Takata Airbag Recall Comes Under Senate Scrutiny Next Week | Edmunds

Takata Airbag Recall Comes Under Senate Scrutiny Next Week


WASHINGTON —  The ongoing Takata recall for defective airbags will be the focus of a Senate Commerce, Science and Transportation Committee hearing on June 23.

"The hearing will examine the role of the National Highway Traffic Safety Administration in the Takata defective airbag recall investigation, Takata's remediation efforts, how car manufacturers are addressing defective Takata airbags and ongoing oversight by the Department of Transportation Office of Inspector General," said the committee in a statement on Wednesday.

A witness list has not been posted.

NHTSA on May 19 expanded the Takata airbag recalls to nearly 34 million vehicles. Seven deaths have been linked to defective Takata airbags. All of the fatalities have occurred in Honda vehicles.

This is the second Congressional hearing about the Takata recall crisis in the last month. A House hearing explored the plan for dealing with what has been called the largest motor vehicle safety recall in U.S. history, affecting 13 percent of the cars on the road and spanning 11 automakers.

Legislators at that hearing were clearly concerned about the pace of the recalls and the unanswered questions about the source of the problem.

"Every morning I fear I am playing 'headline roulette' waiting for another rupture, another death," said Michael Burgess (R-MN) during the House hearing.

Burgess also said he was concerned about an "overwhelming sense of recall fatigue" among American consumers.

Toyota and Honda announced more recall expansions this week for defective Takata airbags totaling more than 2 million vehicles combined.

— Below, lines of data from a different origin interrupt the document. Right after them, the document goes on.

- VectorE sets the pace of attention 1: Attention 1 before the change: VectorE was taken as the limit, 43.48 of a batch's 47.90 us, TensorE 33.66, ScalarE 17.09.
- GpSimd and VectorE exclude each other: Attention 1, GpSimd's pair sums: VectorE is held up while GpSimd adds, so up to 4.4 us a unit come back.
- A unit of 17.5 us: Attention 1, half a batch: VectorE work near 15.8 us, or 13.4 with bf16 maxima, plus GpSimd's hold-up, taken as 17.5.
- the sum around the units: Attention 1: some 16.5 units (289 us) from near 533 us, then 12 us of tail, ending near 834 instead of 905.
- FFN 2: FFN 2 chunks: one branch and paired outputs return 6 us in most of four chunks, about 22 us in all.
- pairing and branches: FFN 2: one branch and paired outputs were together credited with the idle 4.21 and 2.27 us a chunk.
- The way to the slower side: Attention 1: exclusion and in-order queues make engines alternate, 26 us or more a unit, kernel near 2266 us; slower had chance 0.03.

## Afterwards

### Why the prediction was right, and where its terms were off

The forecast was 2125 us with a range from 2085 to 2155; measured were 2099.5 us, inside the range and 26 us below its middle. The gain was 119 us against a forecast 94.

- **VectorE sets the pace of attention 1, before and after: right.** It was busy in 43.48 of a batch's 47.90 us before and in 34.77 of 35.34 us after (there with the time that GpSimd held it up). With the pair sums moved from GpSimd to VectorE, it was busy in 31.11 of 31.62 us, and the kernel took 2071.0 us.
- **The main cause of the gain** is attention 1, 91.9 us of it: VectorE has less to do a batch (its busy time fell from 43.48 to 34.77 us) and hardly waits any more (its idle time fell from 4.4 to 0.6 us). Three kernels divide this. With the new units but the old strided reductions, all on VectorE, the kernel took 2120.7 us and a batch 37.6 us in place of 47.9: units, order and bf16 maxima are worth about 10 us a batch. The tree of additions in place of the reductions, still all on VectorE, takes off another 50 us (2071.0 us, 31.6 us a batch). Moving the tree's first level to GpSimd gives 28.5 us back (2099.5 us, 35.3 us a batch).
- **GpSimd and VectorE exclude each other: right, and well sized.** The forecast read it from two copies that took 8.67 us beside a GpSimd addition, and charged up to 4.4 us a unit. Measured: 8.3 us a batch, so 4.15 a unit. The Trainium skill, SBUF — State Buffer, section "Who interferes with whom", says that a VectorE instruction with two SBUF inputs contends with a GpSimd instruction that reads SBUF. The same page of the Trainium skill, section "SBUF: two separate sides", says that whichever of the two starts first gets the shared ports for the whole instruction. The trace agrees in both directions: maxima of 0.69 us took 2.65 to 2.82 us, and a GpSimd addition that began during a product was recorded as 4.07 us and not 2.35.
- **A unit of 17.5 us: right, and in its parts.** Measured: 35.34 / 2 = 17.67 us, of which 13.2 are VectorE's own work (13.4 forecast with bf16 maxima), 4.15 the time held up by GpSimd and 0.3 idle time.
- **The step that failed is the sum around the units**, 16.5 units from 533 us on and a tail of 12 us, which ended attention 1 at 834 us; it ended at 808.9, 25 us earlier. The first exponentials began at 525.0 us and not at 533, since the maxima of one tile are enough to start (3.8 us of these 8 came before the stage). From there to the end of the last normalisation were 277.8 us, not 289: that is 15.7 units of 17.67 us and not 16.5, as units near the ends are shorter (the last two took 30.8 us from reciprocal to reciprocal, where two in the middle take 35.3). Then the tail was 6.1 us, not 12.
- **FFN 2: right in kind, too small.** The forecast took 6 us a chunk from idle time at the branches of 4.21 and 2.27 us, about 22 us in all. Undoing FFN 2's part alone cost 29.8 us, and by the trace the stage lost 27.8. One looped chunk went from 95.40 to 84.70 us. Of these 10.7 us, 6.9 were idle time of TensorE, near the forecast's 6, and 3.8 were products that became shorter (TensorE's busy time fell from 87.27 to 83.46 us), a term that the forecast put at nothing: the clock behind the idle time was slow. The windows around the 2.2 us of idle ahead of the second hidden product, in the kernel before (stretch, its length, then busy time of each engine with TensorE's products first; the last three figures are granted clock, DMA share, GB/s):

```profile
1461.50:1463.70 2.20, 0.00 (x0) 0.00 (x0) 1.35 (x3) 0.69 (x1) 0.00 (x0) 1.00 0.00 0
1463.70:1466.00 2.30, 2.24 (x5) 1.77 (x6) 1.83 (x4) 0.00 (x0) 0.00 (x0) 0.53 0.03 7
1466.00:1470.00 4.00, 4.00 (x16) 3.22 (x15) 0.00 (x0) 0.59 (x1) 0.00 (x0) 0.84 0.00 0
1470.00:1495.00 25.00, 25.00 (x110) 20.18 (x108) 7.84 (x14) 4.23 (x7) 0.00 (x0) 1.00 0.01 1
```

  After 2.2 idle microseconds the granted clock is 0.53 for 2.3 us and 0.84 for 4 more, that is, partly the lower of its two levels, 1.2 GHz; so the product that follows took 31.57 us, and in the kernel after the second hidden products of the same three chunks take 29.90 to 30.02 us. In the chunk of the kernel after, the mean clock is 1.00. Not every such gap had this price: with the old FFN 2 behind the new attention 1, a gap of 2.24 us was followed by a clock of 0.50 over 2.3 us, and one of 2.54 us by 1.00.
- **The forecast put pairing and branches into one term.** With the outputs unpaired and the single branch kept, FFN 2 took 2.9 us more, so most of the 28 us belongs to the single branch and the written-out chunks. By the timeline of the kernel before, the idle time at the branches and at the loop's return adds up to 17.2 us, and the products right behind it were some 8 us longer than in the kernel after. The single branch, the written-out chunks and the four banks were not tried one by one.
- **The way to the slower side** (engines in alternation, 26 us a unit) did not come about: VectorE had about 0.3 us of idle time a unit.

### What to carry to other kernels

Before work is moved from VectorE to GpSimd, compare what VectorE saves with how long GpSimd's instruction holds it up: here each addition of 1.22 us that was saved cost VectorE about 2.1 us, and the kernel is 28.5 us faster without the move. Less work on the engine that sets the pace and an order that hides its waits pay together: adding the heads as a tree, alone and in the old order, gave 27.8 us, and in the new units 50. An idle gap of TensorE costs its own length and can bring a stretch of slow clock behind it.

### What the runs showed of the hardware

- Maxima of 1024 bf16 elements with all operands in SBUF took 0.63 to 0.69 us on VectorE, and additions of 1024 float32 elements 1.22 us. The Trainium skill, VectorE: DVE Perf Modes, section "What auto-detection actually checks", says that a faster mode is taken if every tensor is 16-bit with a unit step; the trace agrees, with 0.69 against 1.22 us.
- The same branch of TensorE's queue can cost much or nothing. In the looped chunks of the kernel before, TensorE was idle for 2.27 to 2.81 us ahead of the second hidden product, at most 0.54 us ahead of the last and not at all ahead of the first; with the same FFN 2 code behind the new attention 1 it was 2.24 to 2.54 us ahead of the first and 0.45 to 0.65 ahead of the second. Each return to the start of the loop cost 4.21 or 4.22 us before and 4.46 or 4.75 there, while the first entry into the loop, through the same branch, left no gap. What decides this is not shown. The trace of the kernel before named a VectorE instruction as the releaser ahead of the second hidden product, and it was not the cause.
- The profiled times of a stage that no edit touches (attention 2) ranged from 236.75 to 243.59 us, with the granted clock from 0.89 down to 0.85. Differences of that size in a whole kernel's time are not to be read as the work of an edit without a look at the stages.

Toyota spokeswoman Cindy Knight on Wednesday told Edmunds: "From the previously recalled vehicle population, we have received at least eight reports of injuries alleged from Takata airbag rupture events in the field, but we haven't confirmed the cause of those injuries."

But Knight said there were no reports of injuries or fatalities in the automaker's latest Takata recall.

The faulty airbags can deploy with too much force, shooting shrapnel and injuring vehicle occupants.